SafetyOne, which previously has provided drug screening for its customers’ employees, will soon allow individuals to sign up for COVID-19 testing through the platform. The results become available to the individual and the event administrator. SafetyOne partners with national laboratory testers, who would administer the tests.
The types of youth sports organizations showing interest in COVID-19 testing are larger organizations, such as event races with several hundred employees and athletic facilities that stage youth sports events with significant gatherings, Kelly said.
“Every organization will have a different standard on the timing of these tests,” he said. “Most privately-owned facilities we’re talking to are looking at doing a monthly test. Most of the organizations we work with in youth sports have the capacity for testing, but there’s a catch-22. Most organizations are very, very hesitant because they don’t think parents and families in youth sports will be willing to participate without the knowledge and comfort testing can provide. We feel by offering a very accessible test like this, we can swing the pendulum so people can see there are tests being made available, and there’s proof and transparency with a coach that the tests have been administered.”
The projected cost per COVID-19 test through SafetyOne is around $100.
SafetyOne also provides a COVID-19 readiness statement asking yes and no questions on topics that organizations should be considering, plus incident reporting features and checking for high temperatures and symptoms. The company’s services include training staff on new policies.
The base subscription for SafetyOne is $19.99 per month for smaller organizations; larger organizations may pay a couple thousand dollars a month. SafetyOne had about 500 customers prior to the shift and is just starting to roll out COVID-19 services.

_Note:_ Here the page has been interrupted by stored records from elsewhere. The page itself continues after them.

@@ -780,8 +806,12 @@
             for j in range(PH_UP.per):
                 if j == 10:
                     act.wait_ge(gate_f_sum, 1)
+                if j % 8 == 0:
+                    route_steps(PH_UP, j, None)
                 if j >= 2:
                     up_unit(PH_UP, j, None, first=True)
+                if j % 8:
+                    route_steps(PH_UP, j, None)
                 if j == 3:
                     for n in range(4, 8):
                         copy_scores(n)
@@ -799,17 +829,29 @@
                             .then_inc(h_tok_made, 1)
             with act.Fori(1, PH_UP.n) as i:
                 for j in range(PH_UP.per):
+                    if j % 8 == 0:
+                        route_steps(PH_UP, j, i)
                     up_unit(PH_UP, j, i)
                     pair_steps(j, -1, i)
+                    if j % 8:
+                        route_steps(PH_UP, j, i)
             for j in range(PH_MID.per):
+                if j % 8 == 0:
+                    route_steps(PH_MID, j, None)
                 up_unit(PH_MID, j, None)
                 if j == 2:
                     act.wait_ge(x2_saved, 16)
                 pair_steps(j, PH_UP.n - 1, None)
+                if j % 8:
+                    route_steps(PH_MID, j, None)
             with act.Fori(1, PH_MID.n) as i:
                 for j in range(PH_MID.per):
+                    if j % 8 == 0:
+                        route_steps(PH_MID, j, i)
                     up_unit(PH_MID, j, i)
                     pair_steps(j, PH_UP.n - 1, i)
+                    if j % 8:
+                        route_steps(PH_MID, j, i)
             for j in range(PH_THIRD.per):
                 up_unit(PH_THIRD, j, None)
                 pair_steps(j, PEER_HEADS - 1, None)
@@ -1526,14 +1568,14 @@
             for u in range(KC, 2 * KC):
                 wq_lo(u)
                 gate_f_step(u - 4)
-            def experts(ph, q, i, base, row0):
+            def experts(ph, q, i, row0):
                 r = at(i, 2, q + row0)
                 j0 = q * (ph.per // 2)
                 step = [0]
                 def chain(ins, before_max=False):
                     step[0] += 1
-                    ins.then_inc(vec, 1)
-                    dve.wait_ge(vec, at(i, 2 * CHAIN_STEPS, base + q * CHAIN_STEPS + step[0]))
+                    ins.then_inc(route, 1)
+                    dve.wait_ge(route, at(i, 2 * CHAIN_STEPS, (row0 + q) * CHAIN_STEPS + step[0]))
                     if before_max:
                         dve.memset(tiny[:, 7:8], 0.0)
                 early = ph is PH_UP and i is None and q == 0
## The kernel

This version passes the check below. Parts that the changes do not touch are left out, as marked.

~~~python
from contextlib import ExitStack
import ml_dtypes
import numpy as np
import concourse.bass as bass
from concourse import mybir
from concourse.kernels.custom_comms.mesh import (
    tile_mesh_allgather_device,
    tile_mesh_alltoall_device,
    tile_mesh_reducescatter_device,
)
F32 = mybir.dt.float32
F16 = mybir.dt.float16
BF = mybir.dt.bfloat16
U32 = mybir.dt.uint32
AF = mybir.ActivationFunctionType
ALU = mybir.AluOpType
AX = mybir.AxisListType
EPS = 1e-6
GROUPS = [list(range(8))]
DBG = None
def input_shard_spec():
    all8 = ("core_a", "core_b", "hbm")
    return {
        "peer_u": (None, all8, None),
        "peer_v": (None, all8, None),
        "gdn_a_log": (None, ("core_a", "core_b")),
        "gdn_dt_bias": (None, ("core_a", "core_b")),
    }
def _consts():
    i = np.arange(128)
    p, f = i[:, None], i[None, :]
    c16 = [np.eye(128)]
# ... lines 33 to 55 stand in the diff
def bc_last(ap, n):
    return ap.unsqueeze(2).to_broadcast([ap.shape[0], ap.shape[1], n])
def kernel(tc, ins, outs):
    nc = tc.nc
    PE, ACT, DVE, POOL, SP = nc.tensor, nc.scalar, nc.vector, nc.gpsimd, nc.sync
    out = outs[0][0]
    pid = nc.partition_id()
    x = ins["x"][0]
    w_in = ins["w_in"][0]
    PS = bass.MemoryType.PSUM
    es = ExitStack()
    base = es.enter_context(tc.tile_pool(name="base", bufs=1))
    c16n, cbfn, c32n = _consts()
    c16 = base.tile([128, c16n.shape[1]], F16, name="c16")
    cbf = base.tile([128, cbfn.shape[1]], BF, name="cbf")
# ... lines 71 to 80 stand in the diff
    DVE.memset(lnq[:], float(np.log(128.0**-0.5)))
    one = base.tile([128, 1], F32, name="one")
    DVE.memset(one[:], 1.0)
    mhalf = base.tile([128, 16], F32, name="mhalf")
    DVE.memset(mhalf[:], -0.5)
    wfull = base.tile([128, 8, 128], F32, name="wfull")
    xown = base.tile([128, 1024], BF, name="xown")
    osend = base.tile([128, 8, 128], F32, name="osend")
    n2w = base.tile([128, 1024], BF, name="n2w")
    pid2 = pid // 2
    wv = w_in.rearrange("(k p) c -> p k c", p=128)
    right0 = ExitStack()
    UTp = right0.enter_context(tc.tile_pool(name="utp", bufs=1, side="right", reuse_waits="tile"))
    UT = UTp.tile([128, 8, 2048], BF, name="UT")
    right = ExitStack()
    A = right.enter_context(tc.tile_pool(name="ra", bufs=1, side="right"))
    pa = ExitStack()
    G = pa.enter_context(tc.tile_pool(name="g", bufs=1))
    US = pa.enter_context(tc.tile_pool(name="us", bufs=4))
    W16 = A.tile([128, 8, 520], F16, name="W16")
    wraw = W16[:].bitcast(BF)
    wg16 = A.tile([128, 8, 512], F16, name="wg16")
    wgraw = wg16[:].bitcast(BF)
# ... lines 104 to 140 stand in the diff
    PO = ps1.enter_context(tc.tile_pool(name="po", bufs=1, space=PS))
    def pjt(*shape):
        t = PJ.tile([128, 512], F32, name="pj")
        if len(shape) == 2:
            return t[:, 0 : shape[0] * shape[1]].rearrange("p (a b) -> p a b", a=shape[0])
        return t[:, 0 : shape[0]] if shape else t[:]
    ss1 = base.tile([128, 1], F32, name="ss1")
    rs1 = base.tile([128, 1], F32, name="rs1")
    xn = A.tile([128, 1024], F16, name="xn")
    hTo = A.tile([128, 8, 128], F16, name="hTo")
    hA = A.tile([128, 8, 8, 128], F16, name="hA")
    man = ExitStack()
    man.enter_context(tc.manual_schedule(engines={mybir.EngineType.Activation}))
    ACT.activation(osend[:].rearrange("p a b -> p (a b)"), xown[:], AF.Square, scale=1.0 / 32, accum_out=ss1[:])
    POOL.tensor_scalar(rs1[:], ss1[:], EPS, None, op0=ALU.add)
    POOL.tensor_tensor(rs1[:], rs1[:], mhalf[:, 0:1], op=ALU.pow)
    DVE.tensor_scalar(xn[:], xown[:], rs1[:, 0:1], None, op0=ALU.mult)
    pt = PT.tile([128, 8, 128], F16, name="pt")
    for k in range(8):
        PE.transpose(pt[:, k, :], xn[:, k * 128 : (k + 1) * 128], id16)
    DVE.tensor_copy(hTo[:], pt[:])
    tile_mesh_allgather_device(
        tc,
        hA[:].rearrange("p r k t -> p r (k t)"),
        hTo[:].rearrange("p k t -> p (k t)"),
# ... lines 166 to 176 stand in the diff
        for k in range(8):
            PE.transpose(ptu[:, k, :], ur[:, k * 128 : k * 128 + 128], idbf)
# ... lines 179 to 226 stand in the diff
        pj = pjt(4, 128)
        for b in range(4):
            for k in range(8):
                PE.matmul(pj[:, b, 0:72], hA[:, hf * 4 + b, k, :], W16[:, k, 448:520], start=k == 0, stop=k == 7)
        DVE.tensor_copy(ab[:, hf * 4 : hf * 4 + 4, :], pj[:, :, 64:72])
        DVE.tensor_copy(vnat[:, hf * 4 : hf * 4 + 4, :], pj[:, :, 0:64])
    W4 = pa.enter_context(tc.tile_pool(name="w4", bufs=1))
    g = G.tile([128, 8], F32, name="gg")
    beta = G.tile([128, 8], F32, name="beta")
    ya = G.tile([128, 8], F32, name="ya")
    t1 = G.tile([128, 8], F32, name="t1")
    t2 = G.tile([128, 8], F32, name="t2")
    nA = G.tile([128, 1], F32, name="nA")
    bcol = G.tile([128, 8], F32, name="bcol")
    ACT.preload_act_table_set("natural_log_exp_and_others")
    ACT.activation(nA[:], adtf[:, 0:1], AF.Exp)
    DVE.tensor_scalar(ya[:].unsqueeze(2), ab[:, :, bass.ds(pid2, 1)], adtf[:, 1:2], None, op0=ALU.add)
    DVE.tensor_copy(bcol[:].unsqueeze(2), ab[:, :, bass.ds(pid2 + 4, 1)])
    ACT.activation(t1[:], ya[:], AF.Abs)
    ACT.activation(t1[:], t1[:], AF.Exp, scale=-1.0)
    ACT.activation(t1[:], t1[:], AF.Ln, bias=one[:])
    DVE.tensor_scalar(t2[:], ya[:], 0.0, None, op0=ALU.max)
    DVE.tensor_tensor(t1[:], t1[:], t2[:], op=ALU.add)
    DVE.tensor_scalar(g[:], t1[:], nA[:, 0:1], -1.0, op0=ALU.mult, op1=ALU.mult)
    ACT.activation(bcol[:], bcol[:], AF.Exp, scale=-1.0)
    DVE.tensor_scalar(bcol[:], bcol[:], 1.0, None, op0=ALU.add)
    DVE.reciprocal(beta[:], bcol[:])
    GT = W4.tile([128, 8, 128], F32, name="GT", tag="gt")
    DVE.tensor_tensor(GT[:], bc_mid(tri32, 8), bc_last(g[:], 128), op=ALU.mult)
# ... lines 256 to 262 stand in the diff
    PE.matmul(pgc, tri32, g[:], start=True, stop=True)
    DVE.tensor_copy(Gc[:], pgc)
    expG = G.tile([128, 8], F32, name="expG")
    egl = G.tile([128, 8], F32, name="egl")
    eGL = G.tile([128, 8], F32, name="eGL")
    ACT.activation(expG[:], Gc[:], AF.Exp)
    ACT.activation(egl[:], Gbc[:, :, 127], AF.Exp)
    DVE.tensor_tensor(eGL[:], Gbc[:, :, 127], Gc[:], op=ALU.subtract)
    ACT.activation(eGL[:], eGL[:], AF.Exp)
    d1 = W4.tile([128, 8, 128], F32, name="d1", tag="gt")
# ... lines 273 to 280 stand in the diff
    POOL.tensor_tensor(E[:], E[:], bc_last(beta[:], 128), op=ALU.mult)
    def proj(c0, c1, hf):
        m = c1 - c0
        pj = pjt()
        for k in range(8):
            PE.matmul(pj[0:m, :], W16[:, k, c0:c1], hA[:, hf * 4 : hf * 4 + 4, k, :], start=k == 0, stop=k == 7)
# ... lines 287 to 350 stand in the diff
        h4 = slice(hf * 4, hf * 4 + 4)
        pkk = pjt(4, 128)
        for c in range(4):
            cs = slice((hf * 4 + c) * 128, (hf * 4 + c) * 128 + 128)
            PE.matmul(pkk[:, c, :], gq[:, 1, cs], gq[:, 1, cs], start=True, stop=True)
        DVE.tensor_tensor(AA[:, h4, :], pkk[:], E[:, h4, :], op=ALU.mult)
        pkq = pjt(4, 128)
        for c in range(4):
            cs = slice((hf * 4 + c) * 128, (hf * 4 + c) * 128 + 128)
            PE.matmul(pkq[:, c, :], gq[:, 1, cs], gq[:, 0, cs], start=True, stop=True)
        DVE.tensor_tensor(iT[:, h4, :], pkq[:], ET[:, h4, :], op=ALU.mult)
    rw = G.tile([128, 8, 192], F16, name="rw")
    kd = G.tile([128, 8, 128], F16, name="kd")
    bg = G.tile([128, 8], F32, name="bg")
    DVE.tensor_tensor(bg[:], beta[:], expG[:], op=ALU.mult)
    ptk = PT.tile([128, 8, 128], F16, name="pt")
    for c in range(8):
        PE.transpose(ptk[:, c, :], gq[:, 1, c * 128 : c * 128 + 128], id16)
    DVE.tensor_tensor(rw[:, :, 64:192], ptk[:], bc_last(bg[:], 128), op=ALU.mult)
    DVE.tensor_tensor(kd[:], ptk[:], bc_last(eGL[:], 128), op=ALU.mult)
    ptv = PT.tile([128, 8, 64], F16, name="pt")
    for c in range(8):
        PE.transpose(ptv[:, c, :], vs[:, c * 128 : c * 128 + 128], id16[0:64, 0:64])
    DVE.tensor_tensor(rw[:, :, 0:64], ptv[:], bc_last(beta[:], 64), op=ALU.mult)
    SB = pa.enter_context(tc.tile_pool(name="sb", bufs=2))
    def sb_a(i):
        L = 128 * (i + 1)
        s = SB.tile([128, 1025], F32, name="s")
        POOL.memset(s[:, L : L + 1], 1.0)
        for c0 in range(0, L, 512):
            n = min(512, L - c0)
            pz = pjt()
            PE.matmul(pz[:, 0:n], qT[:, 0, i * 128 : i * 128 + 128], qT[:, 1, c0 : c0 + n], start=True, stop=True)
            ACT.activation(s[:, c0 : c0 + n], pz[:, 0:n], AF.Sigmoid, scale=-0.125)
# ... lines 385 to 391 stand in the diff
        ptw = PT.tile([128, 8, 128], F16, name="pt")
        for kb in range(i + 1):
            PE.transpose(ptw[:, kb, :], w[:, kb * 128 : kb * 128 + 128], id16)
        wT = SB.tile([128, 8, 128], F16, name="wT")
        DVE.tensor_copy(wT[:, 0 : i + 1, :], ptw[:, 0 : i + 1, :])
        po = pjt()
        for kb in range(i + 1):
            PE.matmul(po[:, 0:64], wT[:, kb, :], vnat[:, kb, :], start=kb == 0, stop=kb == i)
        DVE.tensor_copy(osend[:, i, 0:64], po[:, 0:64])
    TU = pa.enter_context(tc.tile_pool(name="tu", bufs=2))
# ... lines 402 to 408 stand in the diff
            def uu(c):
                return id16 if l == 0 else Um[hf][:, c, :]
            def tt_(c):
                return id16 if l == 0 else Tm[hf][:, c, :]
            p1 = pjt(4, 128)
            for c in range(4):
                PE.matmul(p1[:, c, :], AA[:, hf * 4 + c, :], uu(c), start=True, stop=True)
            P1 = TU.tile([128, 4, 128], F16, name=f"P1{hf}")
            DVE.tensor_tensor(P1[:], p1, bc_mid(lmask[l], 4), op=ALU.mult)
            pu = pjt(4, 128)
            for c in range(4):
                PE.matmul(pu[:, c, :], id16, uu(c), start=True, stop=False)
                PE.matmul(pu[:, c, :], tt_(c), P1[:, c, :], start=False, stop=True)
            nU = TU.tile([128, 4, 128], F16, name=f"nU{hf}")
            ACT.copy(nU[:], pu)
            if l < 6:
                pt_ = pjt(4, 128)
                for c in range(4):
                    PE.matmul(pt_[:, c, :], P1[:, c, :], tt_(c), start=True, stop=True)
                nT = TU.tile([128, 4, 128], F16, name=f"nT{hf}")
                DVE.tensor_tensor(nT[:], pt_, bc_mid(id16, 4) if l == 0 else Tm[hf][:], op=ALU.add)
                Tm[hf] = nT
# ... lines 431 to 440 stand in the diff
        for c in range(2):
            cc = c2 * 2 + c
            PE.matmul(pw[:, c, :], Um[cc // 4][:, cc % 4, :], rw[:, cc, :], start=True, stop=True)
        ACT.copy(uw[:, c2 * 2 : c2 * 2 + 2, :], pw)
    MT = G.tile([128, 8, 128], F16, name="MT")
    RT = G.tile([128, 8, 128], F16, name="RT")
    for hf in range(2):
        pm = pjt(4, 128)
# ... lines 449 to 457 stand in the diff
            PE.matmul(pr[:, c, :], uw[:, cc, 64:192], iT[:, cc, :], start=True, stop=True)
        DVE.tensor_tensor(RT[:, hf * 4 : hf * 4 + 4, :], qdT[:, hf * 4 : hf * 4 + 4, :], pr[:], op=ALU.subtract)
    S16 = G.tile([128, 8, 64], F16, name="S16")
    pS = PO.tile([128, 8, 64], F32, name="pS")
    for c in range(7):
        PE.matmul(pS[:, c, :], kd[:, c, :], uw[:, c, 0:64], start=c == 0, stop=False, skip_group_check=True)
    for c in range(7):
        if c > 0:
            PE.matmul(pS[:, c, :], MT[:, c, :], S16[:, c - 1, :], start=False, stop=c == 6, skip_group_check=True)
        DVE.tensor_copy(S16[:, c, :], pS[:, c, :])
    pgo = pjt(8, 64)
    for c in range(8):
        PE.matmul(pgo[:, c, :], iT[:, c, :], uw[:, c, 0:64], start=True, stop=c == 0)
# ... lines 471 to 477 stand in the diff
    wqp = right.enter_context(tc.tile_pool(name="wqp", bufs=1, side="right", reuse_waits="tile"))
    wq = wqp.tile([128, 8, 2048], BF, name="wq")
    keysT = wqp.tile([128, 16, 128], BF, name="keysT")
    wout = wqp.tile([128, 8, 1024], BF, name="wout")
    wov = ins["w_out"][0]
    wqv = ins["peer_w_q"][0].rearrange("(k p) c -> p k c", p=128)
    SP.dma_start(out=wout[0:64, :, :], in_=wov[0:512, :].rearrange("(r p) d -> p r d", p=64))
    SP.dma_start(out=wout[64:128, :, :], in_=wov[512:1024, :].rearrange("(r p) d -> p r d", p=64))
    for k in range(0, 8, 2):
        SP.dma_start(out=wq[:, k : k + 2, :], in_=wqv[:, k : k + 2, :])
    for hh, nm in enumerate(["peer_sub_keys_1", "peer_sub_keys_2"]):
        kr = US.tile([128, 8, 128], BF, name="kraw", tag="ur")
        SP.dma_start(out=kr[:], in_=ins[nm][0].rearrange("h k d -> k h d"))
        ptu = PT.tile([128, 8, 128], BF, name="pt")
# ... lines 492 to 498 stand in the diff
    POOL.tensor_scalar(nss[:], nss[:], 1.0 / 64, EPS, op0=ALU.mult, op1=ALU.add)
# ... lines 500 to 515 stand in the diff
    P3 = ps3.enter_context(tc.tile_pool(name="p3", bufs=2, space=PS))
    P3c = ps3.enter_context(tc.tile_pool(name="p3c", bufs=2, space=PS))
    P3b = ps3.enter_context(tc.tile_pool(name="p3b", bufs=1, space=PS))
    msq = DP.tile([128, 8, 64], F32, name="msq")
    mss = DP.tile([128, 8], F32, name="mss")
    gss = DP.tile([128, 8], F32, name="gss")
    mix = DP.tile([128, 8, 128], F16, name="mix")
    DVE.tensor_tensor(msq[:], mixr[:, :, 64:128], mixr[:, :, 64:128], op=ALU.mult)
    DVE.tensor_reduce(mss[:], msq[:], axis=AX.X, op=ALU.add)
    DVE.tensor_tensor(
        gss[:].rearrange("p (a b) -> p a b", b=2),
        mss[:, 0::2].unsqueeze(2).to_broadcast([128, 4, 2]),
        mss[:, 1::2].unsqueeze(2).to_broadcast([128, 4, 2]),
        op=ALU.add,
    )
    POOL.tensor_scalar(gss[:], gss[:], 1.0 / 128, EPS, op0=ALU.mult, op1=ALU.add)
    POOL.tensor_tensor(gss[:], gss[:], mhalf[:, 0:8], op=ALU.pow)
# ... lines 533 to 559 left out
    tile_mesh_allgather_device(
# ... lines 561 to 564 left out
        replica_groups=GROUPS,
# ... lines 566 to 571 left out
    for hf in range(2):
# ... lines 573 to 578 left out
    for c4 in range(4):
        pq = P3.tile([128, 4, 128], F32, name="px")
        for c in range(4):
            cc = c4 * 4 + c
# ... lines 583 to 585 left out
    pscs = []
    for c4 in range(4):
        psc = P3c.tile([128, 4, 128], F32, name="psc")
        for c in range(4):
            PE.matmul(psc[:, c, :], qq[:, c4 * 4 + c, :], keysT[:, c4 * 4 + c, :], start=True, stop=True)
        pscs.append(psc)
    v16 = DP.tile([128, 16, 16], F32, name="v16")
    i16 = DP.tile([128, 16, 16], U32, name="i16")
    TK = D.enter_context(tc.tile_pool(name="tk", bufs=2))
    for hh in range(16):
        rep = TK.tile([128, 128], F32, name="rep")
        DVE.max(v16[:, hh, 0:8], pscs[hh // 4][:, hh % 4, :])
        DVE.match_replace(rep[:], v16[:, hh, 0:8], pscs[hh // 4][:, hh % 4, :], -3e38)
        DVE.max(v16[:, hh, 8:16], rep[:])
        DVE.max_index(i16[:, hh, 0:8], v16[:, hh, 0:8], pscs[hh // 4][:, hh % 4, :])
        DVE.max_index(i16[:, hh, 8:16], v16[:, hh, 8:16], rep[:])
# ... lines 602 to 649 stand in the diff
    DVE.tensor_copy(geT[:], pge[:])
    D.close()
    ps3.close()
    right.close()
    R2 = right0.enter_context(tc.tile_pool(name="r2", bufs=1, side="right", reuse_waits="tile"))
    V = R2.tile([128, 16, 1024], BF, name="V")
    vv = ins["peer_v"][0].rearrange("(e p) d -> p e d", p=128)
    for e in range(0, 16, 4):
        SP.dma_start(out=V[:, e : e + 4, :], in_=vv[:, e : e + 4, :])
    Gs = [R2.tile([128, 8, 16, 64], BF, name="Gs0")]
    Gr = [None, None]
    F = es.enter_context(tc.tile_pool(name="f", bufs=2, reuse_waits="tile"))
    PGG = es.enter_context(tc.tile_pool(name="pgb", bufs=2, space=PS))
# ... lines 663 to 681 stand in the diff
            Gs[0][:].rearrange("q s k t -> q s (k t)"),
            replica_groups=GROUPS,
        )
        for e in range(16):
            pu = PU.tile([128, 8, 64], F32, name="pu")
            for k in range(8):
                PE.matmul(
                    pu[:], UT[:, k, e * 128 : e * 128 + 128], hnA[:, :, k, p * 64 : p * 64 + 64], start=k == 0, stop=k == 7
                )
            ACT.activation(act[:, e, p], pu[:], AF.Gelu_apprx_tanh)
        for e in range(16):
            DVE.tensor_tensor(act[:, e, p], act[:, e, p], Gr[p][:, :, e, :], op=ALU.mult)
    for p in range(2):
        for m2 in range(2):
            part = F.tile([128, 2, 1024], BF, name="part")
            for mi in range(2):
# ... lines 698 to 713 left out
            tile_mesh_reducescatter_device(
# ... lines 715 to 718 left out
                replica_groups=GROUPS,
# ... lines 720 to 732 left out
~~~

Will coaches need training in Return to Play guidelines?
One of the unknown questions is what the demand will look like from parents for COVID-19 safety guidelines and compliance – and for how long.
“I once surveyed parents two questions: Do you Google the youth sports coach of your child, and do you Google where you go to lunch?” Kerig said. “It took more than 1,000 answers before someone answered question number one. As coaches, most of us are not trained. How can we create a minimum coaching standard?”
Jean Lee Batrus, executive director of the MLB-MLBPA Youth Development Foundation, expects that coaches will eventually have to go through additional training related to COVID-19.
“This is similar to the exercise we had to go through with SafeSport (after widespread cases of athletes being sexually abused) and looking at a whole new way of certifying to make sure kids remain safe,” Batrus said. “If there’s a requirement to train under COVID-19 safe and health guidelines, can we amplify and add in some other (coach training) resources? I would agree that we need to lean on the (National Governing Bodies) and other national bodies to really mandate it, and that’s where we can engage the government and policymakers to have this enforceable.”
In the meantime, Kerig has heard about some alarmed parents showing up to soccer practices and realizing their child hasn’t been approved to play. It’s usually because the Clear2Play email went to the wrong parent or got overlooked in an inbox.
“It’s really important that adoption of this is 100% on a team,” Kerig said. “This sorts itself out real quick in the parking lot.”